Extracted data entries:
::::

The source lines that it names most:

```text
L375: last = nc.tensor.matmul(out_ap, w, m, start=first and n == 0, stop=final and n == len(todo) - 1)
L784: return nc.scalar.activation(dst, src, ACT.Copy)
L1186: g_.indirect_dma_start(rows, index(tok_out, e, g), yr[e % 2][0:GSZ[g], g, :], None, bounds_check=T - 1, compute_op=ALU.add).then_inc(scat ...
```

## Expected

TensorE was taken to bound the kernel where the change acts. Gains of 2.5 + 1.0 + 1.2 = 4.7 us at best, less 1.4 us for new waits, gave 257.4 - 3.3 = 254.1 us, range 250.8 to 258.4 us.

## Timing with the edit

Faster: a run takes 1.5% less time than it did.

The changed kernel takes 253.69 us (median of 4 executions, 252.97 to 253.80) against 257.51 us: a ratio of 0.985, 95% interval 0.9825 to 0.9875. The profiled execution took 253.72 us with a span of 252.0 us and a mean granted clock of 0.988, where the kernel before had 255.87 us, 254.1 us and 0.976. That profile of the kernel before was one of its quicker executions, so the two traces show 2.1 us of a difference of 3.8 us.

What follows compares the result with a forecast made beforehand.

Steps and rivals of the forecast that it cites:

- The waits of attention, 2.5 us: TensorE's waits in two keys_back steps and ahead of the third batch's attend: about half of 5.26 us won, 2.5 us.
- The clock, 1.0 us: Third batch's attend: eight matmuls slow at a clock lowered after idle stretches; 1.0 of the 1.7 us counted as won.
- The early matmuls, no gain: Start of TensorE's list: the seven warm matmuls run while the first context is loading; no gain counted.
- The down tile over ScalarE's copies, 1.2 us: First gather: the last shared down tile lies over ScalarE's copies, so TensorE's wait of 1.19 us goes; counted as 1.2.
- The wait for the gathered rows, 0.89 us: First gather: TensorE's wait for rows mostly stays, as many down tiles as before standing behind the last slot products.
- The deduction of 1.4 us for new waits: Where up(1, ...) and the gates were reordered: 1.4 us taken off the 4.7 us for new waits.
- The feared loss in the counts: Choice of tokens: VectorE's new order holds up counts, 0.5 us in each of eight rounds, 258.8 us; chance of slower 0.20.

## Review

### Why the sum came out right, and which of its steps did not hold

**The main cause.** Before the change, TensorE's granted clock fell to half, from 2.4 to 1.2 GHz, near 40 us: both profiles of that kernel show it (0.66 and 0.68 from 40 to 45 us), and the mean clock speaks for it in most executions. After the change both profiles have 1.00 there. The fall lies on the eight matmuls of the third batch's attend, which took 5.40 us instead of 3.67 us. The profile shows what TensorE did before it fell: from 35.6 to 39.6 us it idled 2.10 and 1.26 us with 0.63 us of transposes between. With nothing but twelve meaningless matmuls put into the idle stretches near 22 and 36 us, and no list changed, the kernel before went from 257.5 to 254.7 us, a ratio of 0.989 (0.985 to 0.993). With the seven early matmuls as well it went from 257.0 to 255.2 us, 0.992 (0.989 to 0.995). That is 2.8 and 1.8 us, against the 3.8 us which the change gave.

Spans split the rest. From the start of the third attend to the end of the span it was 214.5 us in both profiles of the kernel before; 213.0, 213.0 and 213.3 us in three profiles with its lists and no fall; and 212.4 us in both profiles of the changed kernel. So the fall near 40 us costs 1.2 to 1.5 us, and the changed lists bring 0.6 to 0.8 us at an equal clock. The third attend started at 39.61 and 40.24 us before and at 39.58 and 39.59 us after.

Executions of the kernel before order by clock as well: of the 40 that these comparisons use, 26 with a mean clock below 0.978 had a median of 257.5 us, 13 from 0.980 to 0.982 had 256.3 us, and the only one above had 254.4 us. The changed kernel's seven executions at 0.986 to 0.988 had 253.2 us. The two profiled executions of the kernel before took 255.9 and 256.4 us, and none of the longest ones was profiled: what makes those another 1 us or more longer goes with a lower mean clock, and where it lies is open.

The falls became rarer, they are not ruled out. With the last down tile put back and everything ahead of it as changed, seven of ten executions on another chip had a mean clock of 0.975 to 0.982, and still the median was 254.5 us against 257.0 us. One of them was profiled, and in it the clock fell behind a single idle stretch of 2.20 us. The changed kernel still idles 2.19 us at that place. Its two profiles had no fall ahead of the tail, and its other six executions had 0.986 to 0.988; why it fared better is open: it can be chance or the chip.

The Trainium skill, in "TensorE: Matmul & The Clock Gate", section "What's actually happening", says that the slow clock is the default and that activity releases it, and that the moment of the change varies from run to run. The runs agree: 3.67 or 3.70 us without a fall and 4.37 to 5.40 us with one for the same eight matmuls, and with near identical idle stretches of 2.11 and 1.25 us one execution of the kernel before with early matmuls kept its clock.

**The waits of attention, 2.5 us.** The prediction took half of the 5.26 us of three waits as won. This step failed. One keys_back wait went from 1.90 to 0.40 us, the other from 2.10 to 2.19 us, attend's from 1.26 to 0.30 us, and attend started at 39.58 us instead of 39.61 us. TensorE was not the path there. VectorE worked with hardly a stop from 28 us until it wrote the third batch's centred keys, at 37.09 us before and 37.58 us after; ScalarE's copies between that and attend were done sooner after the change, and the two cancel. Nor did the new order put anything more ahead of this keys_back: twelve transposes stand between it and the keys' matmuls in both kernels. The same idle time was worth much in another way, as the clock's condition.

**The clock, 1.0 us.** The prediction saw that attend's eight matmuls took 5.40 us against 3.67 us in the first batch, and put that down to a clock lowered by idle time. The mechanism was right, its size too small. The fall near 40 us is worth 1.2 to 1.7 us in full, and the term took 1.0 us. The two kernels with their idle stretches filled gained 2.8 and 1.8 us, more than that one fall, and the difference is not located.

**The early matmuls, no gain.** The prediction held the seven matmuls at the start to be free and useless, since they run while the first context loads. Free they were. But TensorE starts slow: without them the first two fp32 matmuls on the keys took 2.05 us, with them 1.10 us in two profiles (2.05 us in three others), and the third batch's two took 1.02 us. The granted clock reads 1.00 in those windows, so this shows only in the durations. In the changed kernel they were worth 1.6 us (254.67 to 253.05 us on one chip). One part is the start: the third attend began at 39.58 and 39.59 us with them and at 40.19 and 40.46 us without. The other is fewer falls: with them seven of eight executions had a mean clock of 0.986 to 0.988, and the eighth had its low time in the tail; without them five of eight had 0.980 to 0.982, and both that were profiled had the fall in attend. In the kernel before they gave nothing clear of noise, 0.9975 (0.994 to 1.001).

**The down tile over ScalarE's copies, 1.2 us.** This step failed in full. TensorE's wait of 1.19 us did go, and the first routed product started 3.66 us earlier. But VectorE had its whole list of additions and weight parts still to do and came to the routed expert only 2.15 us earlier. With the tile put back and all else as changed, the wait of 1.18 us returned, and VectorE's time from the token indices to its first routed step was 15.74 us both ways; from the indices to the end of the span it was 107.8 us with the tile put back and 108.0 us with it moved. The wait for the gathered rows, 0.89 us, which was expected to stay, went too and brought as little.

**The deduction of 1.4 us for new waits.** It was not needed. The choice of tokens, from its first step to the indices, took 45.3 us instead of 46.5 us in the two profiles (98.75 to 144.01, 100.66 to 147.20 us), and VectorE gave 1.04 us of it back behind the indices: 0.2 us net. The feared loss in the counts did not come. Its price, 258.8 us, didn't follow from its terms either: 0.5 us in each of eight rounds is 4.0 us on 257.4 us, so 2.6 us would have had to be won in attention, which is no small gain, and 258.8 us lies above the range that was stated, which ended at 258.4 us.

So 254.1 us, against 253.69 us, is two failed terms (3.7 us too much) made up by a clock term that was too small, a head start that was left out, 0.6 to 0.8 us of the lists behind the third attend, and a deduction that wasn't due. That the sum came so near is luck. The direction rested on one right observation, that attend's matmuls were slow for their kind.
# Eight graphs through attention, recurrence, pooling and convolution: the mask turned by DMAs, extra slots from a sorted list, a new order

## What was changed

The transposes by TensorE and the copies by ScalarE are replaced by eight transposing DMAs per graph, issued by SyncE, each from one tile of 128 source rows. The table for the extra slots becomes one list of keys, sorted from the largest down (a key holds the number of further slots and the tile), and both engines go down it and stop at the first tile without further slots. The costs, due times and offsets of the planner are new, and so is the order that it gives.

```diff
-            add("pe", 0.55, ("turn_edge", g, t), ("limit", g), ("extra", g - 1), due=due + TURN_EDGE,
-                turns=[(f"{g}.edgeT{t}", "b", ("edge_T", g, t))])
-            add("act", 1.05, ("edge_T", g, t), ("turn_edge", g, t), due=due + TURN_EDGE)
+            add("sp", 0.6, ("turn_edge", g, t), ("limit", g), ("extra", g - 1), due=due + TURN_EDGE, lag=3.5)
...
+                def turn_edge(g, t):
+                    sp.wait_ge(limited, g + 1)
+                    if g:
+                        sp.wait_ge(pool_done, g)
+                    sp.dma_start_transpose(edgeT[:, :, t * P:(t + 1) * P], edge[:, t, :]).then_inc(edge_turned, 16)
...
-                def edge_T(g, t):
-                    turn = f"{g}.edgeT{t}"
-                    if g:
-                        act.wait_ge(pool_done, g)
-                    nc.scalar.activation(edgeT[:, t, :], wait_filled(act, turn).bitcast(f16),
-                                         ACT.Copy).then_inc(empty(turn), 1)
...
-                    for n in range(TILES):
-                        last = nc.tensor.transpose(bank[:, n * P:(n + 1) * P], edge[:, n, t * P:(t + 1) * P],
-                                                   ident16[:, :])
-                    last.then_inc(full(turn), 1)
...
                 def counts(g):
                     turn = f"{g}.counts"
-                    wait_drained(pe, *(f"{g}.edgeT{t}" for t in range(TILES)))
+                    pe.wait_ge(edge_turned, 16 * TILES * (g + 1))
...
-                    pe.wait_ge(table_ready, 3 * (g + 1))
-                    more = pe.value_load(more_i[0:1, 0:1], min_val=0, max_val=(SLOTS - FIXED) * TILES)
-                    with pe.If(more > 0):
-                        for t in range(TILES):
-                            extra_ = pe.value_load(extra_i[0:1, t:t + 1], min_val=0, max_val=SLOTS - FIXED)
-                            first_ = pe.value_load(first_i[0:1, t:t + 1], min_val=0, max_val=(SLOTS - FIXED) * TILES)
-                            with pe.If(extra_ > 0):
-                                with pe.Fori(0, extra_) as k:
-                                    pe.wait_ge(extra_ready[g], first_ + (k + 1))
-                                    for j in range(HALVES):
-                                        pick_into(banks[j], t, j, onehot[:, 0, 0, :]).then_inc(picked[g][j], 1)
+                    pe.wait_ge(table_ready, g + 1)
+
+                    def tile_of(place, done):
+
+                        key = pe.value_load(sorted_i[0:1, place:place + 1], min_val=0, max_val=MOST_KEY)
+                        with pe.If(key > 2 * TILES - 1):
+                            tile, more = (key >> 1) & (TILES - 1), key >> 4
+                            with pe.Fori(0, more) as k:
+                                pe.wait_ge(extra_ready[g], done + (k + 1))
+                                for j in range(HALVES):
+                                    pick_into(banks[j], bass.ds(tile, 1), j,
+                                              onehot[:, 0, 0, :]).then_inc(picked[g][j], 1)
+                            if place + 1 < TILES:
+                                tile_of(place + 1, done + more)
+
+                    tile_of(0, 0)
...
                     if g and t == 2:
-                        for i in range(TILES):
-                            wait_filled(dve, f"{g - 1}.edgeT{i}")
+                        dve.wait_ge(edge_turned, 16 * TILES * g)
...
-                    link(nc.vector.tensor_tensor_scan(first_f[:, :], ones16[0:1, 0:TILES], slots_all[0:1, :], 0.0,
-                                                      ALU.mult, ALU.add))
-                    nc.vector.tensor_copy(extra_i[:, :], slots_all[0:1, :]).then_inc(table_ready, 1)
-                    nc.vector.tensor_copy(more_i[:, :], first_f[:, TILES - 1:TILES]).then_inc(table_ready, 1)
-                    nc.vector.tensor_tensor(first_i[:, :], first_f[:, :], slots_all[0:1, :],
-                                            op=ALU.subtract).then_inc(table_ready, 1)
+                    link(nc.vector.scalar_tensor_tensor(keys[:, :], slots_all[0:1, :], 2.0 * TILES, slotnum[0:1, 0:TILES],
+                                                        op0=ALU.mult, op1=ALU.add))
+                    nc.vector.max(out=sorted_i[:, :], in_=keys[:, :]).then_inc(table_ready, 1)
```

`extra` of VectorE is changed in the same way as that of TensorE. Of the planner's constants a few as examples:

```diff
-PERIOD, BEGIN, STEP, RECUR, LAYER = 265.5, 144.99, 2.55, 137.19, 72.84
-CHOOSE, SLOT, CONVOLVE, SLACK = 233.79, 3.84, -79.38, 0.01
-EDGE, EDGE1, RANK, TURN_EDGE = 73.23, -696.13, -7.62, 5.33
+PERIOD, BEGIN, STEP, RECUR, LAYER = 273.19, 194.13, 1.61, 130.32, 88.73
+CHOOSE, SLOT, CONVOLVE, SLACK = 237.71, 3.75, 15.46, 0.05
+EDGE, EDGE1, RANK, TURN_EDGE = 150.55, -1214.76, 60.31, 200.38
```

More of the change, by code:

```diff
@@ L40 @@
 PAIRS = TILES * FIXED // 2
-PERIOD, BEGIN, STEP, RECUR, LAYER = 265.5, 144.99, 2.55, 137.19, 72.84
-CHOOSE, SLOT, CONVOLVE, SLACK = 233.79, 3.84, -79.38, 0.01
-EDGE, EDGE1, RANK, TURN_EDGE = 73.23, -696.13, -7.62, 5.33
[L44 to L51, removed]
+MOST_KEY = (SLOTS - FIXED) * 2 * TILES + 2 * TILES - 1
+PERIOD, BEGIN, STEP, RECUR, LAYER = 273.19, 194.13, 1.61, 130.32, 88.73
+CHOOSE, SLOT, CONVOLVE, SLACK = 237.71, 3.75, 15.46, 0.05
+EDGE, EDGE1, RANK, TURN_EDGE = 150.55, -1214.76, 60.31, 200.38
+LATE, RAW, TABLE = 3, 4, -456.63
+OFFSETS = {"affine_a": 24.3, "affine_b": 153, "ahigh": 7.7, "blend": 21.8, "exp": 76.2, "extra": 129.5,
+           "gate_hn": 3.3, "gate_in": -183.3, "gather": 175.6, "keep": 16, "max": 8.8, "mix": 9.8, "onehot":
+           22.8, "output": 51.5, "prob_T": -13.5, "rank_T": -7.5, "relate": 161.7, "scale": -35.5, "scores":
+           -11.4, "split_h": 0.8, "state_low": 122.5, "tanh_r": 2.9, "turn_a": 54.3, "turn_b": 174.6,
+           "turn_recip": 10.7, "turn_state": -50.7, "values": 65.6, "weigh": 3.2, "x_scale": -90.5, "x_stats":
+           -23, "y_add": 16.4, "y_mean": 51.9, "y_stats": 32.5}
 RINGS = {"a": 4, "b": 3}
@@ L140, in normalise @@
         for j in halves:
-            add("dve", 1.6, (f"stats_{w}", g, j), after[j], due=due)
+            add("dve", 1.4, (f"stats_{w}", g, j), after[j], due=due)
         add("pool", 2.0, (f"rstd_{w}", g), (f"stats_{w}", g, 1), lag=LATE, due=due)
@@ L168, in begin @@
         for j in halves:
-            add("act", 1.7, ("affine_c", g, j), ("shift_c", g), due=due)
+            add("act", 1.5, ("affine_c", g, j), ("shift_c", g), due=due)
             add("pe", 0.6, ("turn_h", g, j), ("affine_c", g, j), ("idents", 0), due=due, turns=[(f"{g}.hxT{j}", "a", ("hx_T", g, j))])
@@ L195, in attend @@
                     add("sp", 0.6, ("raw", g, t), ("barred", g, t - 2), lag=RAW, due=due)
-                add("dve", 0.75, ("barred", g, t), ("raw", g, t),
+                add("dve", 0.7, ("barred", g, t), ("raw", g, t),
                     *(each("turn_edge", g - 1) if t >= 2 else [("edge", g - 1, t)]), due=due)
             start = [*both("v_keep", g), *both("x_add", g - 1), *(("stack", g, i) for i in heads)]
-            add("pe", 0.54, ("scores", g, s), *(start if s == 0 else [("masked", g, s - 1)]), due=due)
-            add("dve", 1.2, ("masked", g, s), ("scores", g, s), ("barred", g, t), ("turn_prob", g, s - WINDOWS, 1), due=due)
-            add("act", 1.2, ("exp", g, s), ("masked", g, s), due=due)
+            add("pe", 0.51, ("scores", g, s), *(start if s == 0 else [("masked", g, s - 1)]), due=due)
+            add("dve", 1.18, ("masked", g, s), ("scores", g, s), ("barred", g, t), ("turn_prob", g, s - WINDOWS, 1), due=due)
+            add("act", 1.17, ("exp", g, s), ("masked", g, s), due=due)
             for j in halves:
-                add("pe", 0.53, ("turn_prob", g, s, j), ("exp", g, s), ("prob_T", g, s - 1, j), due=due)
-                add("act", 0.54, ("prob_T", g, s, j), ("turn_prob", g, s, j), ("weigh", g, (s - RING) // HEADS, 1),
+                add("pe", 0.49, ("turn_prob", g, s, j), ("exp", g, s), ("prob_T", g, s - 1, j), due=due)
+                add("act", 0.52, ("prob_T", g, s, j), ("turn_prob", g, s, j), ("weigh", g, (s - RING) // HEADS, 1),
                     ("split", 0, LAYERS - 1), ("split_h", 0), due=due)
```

::::

### TASK GOAL
Every line in the data that holds "rows" should be copied out.

### THE ANSWER
L1186: g_.indirect_dma_start(rows, index(tok_out, e, g), yr[e % 2][0:GSZ[g], g, :], None, bounds_check=T - 1, compute_op=ALU.add).then_inc(scat ...
- The wait for the gathered rows, 0.89 us: First gather: TensorE's wait for rows mostly stays, as many down tiles as before standing behind the last slot products.
**The down tile over ScalarE's copies, 1.2 us.** This step failed in full. TensorE's wait of 1.19 us did go, and the first routed product started 3.66 us earlier. But VectorE had its whole list of additions and weight parts still to do and came to the routed expert only 2.15 us earlier. With the tile put back and all else as changed, the wait of 1.18 us returned, and VectorE's time from the token indices to its first routed step was 15.74 us both ways; from the indices to the end of the span it was 107.8 us with the tile put back and 108.0 us with it moved. The wait for the gathered rows, 0.89 us, which was expected to stay, went too and brought as little.
The transposes by TensorE and the copies by ScalarE are replaced by eight transposing DMAs per graph, issued by SyncE, each from one tile of 128 source rows. The table for the extra slots becomes one list of keys, sorted from the largest down (a key holds the number of further slots and the tile), and both engines go down it and stop at the first tile without further slots. The costs, due times and offsets of the planner are new, and so is the order that it gives.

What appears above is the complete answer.